The records below are made of lines; count those holding the word "here" and give the number only.

[[ EXERCISE INPUT open ]]

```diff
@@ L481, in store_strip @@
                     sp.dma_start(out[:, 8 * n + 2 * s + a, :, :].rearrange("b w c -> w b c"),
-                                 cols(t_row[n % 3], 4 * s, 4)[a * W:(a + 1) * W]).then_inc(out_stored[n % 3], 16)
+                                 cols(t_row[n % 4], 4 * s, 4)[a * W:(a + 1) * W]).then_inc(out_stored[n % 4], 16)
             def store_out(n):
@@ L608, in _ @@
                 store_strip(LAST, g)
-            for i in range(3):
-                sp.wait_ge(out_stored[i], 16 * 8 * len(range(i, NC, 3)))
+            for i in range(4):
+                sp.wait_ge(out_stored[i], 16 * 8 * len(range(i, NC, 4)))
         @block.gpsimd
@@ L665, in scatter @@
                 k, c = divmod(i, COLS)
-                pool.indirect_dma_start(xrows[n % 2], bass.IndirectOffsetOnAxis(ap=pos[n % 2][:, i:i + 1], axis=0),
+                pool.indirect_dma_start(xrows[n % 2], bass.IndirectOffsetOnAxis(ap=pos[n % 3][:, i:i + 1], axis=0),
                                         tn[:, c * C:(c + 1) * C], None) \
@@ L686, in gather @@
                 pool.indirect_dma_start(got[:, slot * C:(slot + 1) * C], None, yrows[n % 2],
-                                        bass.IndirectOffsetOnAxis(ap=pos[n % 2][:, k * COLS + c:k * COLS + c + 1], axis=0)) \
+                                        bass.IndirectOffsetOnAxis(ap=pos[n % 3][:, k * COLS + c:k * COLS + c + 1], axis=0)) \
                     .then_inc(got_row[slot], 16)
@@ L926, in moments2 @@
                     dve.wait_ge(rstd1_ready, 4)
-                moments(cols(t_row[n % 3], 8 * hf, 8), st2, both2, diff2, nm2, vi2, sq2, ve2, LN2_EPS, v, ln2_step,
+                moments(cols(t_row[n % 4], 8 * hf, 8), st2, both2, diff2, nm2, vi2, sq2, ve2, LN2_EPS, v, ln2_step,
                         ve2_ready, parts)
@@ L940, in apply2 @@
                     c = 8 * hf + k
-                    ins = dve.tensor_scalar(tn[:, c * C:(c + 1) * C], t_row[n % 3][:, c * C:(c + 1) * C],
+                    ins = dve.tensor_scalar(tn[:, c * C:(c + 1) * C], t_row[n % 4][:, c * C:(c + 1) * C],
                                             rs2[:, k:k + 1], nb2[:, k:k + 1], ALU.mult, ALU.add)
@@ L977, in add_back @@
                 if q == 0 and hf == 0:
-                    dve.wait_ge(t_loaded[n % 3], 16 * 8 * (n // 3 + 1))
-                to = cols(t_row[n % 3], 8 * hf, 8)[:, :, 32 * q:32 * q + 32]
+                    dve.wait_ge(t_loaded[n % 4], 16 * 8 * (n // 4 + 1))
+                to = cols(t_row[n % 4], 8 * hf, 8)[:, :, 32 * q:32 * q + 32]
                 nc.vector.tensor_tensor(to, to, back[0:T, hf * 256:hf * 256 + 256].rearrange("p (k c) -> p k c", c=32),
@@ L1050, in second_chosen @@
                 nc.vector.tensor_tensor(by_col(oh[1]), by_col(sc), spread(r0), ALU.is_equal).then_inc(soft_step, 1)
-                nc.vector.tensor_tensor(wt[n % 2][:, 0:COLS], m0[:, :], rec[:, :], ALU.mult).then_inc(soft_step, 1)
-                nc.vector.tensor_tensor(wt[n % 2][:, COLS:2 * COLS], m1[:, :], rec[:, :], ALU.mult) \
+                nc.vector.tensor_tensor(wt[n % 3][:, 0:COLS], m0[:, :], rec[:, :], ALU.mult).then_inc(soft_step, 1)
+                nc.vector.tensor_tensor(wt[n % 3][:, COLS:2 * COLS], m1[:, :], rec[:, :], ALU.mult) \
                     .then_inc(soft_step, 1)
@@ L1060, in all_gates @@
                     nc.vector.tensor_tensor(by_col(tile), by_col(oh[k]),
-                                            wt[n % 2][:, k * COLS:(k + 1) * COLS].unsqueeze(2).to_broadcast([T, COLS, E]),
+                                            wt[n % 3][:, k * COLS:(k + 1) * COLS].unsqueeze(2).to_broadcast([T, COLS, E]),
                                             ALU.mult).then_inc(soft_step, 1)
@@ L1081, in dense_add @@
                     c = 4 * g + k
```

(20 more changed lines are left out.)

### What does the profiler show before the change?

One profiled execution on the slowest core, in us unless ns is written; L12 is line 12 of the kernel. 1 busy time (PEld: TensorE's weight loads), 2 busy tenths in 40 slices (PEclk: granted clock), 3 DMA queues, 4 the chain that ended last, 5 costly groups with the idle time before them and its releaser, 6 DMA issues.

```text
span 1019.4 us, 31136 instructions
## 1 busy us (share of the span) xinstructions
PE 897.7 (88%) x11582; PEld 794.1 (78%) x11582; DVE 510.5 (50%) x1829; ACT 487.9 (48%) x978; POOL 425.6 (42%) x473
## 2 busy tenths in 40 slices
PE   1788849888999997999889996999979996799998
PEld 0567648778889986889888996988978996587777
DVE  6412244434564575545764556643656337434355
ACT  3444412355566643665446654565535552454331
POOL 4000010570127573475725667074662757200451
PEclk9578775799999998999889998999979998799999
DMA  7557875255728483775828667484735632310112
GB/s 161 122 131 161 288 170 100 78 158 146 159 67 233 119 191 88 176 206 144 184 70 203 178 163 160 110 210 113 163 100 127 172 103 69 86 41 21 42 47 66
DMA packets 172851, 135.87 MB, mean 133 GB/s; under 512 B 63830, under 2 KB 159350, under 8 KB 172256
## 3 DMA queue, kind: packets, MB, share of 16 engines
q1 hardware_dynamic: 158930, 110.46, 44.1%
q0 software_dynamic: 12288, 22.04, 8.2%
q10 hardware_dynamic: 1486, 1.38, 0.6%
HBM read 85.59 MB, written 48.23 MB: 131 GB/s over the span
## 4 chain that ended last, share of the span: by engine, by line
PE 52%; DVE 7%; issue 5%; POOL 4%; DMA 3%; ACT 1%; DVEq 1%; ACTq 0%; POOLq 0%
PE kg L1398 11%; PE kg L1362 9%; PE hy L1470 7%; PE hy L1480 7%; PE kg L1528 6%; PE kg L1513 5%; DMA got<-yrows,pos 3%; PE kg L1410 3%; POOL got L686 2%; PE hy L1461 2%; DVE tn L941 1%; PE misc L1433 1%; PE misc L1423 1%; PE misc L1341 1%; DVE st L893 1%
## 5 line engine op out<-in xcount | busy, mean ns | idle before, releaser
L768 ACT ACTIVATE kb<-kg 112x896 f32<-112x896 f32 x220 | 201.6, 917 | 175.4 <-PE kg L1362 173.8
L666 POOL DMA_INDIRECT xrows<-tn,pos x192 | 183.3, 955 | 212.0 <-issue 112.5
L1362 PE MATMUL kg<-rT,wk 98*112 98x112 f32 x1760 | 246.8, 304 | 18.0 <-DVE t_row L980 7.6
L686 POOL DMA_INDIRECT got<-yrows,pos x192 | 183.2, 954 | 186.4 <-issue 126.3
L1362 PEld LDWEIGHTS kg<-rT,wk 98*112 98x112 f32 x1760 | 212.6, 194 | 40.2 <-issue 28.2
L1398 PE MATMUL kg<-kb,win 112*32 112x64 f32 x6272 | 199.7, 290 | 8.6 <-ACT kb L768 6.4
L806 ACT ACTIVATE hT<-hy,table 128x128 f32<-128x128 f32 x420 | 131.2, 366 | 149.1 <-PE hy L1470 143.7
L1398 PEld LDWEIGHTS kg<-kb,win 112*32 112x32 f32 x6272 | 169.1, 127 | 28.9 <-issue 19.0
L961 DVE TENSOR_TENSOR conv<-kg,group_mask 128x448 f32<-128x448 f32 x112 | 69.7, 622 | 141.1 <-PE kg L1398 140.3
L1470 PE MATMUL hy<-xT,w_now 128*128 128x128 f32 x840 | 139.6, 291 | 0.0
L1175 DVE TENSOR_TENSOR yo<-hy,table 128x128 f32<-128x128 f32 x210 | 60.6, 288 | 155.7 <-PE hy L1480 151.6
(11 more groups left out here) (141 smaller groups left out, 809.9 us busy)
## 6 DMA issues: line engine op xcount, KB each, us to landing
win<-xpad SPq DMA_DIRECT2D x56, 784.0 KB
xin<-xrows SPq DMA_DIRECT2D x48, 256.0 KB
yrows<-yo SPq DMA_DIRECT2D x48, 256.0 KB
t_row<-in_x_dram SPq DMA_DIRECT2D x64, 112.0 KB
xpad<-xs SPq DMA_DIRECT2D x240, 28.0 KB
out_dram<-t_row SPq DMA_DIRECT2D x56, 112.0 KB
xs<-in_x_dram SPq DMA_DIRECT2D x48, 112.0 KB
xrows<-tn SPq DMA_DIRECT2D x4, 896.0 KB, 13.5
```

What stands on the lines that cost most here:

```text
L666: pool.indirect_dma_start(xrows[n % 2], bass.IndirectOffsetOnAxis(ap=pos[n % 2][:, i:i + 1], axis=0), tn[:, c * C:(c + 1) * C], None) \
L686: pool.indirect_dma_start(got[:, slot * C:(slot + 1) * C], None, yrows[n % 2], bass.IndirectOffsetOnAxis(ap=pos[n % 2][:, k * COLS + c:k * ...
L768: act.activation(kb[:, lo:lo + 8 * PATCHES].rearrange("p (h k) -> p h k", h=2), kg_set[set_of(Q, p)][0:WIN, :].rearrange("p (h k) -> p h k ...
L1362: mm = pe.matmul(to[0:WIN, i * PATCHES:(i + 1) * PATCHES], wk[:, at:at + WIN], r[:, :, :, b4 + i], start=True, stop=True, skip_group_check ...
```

[[ EXERCISE INPUT closed ]]

_EXPECTED OUTPUT_.
2